Somewhere below are a line with "The edit saved 1.7% of the run time." and a later line with "KB, 4.8 us |". Output exactly those lines and all lines between them.
──────── Data supplied
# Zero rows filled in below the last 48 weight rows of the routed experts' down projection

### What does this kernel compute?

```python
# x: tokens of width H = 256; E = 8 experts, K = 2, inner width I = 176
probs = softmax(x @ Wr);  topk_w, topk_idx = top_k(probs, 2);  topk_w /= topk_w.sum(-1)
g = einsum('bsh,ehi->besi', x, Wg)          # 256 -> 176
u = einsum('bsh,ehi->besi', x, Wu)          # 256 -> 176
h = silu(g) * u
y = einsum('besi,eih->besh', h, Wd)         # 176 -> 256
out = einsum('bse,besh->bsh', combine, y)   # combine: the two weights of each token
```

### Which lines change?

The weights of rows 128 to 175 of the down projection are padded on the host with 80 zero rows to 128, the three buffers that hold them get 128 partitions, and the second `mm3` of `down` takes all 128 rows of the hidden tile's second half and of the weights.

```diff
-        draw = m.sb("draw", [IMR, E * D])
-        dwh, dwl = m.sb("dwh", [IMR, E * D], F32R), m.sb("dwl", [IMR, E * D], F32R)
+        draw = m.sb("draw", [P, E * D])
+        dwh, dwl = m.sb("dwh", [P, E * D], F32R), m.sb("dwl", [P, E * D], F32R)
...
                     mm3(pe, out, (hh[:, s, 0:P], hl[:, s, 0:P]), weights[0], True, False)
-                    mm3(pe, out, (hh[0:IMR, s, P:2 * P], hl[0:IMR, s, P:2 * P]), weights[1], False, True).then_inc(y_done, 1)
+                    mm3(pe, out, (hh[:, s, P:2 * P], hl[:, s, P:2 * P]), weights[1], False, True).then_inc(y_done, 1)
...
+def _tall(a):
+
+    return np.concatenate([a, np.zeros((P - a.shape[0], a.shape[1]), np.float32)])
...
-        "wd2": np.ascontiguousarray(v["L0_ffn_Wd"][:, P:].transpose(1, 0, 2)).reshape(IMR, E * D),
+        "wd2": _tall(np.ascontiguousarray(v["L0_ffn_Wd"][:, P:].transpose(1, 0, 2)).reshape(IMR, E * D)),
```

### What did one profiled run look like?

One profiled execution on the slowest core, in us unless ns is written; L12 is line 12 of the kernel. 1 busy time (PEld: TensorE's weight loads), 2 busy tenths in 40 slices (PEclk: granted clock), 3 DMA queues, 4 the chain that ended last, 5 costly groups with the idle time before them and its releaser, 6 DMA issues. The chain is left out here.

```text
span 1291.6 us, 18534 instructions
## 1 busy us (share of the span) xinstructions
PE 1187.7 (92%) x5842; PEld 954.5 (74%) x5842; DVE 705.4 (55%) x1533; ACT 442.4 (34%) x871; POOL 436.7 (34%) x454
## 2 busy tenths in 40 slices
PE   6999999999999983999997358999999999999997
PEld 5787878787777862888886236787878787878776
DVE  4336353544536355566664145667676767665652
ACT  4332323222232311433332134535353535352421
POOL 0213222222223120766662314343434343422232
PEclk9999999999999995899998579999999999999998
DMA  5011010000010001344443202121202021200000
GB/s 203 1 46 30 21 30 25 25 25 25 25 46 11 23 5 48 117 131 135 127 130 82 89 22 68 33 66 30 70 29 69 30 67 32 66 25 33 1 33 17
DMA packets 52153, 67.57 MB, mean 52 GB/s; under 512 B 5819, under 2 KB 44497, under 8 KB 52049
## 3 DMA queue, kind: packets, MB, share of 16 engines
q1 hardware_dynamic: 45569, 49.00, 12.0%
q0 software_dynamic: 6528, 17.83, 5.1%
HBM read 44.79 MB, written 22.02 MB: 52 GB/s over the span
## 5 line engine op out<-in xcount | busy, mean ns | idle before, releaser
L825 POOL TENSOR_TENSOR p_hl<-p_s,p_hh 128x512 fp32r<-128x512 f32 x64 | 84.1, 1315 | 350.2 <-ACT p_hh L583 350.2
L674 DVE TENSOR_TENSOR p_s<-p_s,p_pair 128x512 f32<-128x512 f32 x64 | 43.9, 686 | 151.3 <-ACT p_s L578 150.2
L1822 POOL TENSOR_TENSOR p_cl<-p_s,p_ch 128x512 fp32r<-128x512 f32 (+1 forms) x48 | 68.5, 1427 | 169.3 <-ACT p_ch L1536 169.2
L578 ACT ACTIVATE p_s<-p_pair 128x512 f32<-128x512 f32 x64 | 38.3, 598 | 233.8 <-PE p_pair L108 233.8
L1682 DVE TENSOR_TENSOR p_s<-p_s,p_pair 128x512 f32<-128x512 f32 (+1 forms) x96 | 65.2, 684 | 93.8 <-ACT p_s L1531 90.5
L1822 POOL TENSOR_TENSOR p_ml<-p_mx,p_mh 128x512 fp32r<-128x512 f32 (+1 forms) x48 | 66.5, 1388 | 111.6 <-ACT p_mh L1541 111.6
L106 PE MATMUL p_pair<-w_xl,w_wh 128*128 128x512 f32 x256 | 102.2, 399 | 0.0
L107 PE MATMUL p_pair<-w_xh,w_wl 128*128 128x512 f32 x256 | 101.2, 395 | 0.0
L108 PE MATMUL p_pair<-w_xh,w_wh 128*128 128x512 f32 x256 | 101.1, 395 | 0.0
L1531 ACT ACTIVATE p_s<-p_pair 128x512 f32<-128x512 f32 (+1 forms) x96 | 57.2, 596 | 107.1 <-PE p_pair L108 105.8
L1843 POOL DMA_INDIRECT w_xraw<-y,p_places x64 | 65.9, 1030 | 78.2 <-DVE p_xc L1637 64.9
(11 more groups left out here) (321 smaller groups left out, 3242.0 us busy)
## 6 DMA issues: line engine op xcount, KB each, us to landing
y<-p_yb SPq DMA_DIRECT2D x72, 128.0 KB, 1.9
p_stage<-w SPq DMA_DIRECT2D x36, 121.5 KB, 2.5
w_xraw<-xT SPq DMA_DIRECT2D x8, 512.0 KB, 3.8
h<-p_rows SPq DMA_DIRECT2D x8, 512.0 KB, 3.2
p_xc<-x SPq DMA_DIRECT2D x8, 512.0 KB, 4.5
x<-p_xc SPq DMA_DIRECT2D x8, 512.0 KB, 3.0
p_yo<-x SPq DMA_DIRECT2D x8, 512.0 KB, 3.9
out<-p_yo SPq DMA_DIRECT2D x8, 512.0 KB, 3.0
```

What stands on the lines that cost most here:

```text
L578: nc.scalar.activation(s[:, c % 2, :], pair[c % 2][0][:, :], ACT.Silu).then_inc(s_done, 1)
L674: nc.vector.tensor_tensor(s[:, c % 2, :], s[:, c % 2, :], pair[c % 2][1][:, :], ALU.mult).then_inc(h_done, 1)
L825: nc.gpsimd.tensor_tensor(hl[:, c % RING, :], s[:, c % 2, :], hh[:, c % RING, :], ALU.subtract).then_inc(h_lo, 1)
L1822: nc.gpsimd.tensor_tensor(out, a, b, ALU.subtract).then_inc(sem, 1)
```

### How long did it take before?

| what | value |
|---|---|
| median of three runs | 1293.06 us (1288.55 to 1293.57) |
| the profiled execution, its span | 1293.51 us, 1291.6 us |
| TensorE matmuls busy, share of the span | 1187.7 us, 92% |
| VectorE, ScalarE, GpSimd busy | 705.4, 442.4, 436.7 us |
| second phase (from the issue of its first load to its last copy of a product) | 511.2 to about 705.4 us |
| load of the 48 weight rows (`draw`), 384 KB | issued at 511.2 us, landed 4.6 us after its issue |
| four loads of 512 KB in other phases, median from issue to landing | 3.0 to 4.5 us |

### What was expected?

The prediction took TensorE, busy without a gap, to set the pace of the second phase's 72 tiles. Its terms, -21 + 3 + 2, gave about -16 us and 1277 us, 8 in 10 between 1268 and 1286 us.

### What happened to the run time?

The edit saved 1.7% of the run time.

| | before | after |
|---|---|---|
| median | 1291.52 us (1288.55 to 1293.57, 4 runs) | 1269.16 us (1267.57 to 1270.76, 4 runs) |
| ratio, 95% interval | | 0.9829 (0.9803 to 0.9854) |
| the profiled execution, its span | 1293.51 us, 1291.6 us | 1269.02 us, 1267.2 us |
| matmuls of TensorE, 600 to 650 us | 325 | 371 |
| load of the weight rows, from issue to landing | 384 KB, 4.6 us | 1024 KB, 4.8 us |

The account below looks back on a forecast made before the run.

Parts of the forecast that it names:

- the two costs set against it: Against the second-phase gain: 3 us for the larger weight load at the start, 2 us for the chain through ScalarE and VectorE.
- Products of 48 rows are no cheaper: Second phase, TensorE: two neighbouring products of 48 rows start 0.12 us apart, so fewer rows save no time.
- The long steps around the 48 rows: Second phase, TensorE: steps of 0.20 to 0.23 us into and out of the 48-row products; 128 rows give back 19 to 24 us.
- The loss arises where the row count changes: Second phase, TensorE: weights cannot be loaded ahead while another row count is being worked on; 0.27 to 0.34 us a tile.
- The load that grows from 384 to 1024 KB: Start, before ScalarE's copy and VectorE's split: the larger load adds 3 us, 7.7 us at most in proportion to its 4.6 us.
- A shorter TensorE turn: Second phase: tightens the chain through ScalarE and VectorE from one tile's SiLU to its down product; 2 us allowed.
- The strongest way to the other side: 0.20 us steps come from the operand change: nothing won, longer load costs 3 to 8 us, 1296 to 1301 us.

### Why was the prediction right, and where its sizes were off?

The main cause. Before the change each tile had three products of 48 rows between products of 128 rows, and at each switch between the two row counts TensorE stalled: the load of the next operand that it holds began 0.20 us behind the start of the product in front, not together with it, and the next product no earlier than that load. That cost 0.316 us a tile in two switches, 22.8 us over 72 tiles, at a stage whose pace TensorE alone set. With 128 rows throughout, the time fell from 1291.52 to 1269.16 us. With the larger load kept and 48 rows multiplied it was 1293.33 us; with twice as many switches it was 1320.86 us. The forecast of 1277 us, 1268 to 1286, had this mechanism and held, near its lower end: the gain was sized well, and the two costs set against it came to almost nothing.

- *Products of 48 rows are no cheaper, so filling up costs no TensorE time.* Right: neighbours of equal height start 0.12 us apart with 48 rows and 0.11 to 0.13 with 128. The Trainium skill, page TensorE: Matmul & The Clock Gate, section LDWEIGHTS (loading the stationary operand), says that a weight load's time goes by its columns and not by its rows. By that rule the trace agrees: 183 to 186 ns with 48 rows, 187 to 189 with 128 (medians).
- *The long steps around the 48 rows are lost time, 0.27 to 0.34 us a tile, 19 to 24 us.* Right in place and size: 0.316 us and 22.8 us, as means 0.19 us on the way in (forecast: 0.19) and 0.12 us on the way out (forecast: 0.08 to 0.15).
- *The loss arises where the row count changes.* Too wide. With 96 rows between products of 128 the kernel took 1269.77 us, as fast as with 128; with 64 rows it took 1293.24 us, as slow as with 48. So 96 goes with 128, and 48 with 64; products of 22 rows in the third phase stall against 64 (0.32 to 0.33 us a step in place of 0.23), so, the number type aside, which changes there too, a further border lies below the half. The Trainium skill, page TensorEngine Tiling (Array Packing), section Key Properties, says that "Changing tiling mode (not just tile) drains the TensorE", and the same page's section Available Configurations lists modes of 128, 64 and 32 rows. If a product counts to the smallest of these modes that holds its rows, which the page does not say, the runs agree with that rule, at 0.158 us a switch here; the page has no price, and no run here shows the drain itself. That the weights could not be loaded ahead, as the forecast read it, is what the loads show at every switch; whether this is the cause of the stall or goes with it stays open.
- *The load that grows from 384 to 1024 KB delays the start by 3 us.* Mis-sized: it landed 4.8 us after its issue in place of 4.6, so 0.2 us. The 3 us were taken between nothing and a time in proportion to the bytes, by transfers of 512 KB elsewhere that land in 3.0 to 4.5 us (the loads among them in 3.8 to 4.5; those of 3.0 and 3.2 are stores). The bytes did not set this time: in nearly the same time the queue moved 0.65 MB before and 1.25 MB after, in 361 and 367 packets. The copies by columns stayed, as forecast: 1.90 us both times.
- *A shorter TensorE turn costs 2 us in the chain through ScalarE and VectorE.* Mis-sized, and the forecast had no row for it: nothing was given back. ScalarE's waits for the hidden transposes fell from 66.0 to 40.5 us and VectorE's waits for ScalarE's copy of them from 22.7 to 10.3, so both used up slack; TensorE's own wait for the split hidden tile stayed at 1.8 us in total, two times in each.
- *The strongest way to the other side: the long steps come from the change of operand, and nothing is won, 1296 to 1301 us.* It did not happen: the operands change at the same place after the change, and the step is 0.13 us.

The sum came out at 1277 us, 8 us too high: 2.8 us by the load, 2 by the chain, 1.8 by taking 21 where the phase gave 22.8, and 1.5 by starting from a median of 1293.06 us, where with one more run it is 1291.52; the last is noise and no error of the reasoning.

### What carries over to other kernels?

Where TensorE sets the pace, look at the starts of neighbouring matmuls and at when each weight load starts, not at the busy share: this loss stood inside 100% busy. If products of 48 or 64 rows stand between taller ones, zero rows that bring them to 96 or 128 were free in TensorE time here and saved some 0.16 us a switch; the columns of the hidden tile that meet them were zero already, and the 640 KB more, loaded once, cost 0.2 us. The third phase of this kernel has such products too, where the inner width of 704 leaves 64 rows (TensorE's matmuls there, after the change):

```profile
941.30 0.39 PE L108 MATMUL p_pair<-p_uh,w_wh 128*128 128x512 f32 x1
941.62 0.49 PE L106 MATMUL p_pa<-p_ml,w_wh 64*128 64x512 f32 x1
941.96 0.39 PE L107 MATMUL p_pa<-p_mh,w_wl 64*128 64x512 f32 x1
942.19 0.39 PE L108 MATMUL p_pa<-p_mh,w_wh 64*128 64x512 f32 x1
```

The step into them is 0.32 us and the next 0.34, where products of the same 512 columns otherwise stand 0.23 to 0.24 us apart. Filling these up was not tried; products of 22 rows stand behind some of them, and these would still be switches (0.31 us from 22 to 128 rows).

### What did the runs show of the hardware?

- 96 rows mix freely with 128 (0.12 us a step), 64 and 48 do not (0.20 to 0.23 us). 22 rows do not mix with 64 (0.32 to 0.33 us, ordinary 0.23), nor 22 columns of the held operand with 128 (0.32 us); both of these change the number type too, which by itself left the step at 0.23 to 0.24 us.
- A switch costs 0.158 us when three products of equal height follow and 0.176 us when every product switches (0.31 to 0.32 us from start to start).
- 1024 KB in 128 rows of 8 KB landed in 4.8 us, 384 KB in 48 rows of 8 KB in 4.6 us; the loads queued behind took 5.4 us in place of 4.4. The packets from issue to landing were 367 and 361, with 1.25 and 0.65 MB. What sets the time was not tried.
────────────────
--- Response area ---
The edit saved 1.7% of the run time.

| | before | after |
|---|---|---|
| median | 1291.52 us (1288.55 to 1293.57, 4 runs) | 1269.16 us (1267.57 to 1270.76, 4 runs) |
| ratio, 95% interval | | 0.9829 (0.9803 to 0.9854) |
| the profiled execution, its span | 1293.51 us, 1291.6 us | 1269.02 us, 1267.2 us |
| matmuls of TensorE, 600 to 650 us | 325 | 371 |
| load of the weight rows, from issue to landing | 384 KB, 4.6 us | 1024 KB, 4.8 us |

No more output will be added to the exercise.